We
synthesized a stable and reusable Schiff base complex
of copper
immobilized on core–shell magnetic nanoparticles [Cu(II)-SB/GPTMS@SiO2@Fe3O4] with simple, efficient, and
available materials. A variety of characterization analyses including
Fourier transform infrared (FT-IR), X-ray photoelectron spectroscopy
(XPS), field-emission scanning electron microscopy (FE-SEM), transmission
electron microscopy (TEM), Brunauer–Emmett–Teller (BET),
thermogravimetric analysis (TGA), X-ray diffraction (XRD), vibrating-sample
magnetometry (VSM), energy-dispersive X-ray spectrometry (EDX), and
inductively coupled plasma (ICP) confirm that our synthesized nanocatalyst
was obtained. The particle size distribution from the TEM image was
obtained in the range of 42–55 nm. The existence of cupric
species (Cu2+) in the catalyst was determined with XPS
analysis and clearly indicated two peaks at 933.7 and 953.7 eV for
Cu 2p3/2 and Cu 2p1/2, respectively. BET results
showed that our catalyst synthesized with a mesoporous structure and
with a specific area of 48.82 m2 g–1.
After detailed characterization, the resulting nanocatalyst exhibited
excellent catalytic performance for the explored catalytic reactions
in the one-pot synthesis of polyhydroquinoline derivatives by the
Hantzsch reaction of dimedone, ethyl acetoacetate, ammonium acetate,
and various aldehydes under sustainable and mild conditions.

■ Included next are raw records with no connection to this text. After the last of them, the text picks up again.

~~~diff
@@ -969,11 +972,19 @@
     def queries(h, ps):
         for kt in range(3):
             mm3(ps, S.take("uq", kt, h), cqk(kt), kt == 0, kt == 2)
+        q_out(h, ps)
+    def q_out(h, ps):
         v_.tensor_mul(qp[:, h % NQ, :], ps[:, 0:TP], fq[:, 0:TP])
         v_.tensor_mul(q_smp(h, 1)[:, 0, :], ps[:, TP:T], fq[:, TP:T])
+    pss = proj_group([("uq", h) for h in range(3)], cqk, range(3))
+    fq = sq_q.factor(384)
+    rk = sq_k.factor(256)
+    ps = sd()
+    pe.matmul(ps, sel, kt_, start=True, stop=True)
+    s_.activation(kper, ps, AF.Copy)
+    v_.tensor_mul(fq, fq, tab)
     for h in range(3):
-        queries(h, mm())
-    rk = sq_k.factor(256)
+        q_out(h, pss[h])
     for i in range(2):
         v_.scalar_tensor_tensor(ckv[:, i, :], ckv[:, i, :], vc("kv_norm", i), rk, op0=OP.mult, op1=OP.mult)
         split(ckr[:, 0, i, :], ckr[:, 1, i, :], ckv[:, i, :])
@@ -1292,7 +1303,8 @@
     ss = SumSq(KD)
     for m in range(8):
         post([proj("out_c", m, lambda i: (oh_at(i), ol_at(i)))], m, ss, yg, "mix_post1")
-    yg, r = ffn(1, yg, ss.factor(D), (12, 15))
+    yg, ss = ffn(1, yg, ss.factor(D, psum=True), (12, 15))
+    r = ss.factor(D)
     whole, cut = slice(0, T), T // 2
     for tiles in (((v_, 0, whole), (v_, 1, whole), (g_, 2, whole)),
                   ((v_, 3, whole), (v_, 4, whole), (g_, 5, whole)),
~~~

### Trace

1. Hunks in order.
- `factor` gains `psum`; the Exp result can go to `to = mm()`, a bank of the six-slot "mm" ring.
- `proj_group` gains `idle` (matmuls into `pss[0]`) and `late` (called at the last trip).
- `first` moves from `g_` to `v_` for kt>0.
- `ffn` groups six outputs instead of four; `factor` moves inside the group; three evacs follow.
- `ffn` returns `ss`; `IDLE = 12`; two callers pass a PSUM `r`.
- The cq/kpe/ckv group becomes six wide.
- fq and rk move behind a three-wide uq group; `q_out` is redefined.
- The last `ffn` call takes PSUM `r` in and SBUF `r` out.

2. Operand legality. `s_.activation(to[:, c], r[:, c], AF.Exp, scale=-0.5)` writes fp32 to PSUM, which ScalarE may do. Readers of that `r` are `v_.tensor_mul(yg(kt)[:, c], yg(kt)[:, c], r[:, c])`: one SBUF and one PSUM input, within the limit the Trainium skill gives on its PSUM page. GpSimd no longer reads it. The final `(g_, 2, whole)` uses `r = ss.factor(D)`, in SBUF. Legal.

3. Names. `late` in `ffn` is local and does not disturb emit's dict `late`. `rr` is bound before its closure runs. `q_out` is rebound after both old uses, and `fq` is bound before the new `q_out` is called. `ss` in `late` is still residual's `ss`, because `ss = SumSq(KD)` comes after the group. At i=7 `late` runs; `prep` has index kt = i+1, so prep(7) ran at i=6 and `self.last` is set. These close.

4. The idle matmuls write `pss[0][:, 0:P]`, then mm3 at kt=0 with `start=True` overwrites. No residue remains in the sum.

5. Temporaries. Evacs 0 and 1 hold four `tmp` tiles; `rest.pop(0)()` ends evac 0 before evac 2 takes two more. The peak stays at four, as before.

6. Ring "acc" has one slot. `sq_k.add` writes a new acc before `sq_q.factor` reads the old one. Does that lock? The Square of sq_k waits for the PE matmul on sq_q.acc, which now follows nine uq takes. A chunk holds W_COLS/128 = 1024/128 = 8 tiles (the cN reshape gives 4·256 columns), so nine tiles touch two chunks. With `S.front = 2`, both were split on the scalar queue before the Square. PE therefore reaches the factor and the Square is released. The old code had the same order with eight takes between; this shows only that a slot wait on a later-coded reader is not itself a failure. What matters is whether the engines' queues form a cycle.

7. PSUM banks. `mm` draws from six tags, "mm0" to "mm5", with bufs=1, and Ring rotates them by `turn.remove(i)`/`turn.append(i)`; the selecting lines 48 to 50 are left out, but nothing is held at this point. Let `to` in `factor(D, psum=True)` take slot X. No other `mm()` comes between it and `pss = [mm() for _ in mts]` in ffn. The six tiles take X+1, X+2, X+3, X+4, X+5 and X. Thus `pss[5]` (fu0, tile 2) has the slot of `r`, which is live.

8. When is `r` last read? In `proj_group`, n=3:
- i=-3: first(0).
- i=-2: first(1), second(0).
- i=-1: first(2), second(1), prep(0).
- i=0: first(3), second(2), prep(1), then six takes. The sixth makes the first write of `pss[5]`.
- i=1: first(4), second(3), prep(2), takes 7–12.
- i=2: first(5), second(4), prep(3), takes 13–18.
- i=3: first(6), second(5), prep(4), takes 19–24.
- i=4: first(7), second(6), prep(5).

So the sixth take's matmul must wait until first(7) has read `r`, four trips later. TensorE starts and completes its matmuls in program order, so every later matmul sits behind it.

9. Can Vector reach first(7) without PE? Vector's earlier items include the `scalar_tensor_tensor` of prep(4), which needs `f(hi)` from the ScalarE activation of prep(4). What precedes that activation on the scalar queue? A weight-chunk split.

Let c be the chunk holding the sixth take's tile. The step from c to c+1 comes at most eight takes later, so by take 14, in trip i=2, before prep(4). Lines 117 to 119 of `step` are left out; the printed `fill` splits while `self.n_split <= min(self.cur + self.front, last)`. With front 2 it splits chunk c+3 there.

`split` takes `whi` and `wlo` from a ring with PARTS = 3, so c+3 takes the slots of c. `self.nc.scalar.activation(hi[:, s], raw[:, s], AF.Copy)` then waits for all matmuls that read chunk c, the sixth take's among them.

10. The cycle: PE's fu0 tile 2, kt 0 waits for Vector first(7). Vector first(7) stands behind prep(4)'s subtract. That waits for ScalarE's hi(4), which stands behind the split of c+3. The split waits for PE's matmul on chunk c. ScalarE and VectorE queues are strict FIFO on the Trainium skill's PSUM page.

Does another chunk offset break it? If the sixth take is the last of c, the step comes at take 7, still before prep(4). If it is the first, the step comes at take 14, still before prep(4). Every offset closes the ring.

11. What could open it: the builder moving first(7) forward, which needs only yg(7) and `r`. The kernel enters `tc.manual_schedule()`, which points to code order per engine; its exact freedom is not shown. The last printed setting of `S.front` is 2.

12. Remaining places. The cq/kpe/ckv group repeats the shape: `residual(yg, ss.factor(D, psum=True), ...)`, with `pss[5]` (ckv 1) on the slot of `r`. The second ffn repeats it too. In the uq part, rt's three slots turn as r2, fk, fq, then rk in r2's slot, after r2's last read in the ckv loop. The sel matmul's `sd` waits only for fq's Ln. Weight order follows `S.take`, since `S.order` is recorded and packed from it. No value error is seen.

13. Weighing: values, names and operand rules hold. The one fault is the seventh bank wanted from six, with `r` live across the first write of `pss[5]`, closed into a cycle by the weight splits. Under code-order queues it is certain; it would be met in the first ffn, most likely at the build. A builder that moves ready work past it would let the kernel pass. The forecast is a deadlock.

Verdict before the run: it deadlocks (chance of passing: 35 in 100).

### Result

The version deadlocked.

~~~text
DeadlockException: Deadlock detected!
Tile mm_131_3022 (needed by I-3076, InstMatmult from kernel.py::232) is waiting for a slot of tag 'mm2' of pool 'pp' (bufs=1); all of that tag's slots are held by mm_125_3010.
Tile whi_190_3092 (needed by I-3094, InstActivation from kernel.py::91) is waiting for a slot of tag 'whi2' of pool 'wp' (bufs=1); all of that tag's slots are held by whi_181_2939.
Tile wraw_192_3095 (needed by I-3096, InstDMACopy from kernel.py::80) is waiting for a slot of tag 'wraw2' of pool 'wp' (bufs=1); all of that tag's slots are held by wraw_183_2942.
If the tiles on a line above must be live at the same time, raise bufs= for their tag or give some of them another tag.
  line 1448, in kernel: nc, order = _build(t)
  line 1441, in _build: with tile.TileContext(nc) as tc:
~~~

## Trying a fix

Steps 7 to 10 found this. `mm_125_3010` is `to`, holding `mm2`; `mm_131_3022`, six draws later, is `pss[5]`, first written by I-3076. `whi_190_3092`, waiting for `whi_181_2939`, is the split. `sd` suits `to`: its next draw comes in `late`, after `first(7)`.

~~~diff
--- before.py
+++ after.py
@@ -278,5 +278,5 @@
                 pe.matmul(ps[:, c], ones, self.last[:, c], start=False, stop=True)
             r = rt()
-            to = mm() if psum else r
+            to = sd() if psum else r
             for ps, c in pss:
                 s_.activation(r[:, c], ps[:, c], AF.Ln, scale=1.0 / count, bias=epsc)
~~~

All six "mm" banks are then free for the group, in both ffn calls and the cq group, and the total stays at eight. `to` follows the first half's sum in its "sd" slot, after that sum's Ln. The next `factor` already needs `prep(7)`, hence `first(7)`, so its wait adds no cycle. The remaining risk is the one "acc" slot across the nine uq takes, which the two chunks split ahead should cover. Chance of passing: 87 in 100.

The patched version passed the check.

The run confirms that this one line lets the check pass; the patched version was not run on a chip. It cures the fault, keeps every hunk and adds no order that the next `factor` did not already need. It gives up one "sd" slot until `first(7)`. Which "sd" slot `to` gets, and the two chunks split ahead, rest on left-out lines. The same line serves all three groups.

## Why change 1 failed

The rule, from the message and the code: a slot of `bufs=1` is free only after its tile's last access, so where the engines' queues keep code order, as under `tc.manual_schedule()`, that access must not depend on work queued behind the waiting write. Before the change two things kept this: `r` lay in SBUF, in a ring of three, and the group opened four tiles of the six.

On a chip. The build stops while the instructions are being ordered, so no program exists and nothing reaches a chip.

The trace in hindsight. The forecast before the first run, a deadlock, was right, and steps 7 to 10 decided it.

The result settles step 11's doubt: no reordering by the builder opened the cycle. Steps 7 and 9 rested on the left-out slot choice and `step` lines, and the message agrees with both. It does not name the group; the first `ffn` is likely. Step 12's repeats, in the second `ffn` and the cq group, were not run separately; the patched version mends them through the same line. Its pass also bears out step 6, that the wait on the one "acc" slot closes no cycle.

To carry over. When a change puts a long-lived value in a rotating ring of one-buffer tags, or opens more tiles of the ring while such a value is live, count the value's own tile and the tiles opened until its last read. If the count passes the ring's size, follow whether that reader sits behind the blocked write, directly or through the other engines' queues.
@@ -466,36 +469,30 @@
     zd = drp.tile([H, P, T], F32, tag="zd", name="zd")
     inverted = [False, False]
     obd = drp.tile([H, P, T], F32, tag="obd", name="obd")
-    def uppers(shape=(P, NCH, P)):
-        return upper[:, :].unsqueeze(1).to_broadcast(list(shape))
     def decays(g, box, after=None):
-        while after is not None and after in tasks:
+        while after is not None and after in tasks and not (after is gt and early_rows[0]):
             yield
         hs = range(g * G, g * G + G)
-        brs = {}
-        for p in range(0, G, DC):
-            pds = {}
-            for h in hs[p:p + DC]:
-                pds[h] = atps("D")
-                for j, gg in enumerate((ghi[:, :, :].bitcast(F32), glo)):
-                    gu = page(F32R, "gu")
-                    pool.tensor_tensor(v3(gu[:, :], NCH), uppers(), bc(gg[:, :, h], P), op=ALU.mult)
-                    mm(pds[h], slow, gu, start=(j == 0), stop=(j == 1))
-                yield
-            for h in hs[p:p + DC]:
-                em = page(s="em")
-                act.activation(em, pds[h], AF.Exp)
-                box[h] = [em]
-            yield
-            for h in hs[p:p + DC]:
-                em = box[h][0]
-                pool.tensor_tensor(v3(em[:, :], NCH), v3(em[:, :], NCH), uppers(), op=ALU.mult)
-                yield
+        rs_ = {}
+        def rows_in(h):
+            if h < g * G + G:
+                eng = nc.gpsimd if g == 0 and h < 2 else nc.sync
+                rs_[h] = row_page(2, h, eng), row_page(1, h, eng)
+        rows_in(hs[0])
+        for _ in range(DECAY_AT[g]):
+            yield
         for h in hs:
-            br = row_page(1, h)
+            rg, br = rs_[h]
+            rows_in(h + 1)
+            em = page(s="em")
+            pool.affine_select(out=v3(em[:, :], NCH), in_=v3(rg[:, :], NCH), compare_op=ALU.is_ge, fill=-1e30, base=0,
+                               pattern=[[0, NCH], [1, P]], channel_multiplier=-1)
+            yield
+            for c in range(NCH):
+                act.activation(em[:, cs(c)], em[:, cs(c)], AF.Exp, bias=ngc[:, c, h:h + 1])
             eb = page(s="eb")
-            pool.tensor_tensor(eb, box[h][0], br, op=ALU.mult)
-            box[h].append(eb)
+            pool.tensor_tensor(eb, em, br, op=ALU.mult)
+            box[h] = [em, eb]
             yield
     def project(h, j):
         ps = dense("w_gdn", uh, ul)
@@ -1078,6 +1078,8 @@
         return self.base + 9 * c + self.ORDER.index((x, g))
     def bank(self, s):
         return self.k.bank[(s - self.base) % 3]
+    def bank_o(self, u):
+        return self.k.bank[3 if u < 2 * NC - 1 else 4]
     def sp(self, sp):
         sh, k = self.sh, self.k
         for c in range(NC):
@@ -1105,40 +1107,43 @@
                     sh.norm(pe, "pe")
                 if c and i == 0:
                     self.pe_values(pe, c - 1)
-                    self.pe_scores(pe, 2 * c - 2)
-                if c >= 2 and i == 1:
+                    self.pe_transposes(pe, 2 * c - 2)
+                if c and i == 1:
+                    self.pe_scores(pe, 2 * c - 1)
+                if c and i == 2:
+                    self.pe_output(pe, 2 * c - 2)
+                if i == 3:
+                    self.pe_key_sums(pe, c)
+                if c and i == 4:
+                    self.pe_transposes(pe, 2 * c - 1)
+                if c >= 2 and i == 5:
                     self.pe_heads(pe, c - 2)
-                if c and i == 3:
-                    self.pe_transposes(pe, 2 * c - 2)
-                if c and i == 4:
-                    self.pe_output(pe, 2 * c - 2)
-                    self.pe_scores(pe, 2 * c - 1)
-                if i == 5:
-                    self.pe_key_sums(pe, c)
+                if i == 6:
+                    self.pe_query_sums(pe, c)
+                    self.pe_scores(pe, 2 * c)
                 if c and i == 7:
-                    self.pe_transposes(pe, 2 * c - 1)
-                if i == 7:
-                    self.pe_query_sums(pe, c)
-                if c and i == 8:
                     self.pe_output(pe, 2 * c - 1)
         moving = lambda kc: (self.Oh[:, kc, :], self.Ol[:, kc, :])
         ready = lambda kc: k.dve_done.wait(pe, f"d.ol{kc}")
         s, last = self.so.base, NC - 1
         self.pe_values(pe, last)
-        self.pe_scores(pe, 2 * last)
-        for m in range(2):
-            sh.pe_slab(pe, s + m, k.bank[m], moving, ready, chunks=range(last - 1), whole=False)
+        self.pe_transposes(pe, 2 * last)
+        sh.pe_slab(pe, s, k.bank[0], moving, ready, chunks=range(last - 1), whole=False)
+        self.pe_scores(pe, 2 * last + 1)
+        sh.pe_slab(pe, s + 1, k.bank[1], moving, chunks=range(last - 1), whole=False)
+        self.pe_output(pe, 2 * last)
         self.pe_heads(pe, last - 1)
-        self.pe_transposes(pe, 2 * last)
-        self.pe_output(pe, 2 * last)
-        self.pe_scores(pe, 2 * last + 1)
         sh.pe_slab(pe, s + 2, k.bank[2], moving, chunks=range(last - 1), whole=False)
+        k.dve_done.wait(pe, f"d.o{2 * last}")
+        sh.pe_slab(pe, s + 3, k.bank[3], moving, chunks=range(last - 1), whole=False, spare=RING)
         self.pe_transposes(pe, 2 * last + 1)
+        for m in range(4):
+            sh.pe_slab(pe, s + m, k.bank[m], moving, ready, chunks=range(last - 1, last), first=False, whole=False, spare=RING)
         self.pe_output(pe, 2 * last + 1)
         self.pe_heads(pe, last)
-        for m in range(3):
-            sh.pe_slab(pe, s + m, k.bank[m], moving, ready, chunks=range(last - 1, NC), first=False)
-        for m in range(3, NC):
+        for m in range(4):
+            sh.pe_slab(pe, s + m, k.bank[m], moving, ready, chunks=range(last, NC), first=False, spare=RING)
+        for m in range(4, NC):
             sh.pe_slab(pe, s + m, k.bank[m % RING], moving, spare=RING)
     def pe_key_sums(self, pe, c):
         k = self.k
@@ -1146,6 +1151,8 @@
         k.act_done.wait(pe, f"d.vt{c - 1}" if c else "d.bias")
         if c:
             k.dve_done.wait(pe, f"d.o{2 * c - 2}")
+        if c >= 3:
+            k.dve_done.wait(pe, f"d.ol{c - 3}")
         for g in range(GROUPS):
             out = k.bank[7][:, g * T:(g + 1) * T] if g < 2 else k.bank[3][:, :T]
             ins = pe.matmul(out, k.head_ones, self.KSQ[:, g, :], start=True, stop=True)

The corresponding
products 5a–l are achieved in yields
of 88–97%. Additionally, density functional theory (DFT) calculations
were carried out to investigate the electrostatic potential root (ESP),
natural bond orbital (NBO), and molecular orbitals (MOs), drawing
the reaction mechanism using the total energy of the reactant and
product and the study of structural parameters.